One issue is that 'big' becomes 'not so big' reasonably quickly. A couple of TeraBytes is not that challenging (depending on the algorithm) these days where as 5 years ago it was a big challenge. We have a bit over a PetaByte (not using Spark)  and using a distributed system is the only viable way to get reasonable performance for reasonable cost


On Tue, Mar 31, 2015 at 4:55 AM, Steve Loughran <> wrote:

On 30 Mar 2015, at 13:27, jay vyas <> wrote:

Just the same as spark was disrupting the hadoop ecosystem by changing the assumption that "you can't rely on memory in distributed analytics" maybe we are challenging the assumption that "big data analytics need to distributed"?
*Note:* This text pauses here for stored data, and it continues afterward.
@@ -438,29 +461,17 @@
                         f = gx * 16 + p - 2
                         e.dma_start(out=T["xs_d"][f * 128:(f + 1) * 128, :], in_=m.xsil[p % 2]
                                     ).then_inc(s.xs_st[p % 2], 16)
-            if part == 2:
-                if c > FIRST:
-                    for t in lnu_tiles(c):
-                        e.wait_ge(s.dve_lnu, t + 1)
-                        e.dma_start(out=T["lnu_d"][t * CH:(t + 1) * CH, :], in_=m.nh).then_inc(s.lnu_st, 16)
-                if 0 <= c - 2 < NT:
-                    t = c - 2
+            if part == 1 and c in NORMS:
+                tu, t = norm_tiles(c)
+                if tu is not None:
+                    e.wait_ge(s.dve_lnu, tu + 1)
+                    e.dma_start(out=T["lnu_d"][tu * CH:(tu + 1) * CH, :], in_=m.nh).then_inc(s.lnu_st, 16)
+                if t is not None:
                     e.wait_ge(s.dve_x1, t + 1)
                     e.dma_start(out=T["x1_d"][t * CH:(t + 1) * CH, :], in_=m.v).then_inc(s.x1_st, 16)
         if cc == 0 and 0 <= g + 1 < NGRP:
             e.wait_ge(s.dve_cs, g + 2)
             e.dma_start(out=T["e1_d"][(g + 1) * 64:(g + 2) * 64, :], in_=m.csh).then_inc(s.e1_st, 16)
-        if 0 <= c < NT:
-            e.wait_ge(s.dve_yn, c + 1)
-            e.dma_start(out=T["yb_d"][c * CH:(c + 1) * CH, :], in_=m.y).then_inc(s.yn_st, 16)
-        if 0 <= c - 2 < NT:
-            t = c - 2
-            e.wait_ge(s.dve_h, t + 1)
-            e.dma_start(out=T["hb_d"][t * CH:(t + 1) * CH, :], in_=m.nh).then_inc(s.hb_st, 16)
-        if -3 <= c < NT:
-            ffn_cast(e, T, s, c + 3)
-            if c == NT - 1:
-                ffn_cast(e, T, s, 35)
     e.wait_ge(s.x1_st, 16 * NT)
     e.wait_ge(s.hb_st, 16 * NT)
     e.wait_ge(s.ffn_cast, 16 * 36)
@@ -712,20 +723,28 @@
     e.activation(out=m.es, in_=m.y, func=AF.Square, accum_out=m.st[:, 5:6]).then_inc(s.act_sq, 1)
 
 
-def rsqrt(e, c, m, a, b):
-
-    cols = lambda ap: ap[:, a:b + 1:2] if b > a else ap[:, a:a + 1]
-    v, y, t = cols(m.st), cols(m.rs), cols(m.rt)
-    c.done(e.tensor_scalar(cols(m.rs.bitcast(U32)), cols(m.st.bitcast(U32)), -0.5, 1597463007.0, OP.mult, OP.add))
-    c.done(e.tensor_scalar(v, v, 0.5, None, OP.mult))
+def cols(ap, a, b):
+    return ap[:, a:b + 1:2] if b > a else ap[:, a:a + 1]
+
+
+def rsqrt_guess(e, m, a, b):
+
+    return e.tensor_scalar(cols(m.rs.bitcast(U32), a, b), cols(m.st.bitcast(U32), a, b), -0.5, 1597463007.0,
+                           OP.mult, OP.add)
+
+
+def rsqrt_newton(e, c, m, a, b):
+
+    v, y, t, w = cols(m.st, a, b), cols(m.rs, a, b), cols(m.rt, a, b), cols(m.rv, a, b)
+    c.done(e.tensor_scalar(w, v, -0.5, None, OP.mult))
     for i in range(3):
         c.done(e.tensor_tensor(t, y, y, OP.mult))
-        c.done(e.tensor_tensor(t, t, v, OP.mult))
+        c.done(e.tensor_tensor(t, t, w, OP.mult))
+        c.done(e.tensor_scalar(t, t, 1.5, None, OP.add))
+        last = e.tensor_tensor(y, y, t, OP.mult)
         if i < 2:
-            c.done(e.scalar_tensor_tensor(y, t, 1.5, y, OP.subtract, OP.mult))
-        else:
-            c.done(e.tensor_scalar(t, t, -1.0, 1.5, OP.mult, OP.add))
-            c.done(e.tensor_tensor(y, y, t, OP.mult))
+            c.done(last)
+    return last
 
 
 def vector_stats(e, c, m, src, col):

I've been asking the same question lately and seen similarly that spark performs quite reliably and well on local single node system even for an app which I ran for a streaming app which I ran for ten days in a row...  I almost felt guilty that I never put it on a cluster....!

Modern machines can be pretty powerful: 16 physical cores HT'd to 32, 384+MB, GPU, giving you lots of compute. What you don't get is the storage capacity to match, and especially, the IO bandwidth. RAID-0 striping 2-4 HDDs gives you some boost, but if you are reading, say, a 4 GB file from HDFS broken in to 256MB blocks, you have that data  replicated into (4*4*3) blocks: 48. Algorithm and capacity permitting, you've just massively boosted your load time. Downstream, if data can be thinned down, then you can start looking more at things you can do on a single host : a machine that can be in your Hadoop cluster. Ask YARN nicely and you can get a dedicated machine for a couple of days (i.e. until your Kerberos tokens expire).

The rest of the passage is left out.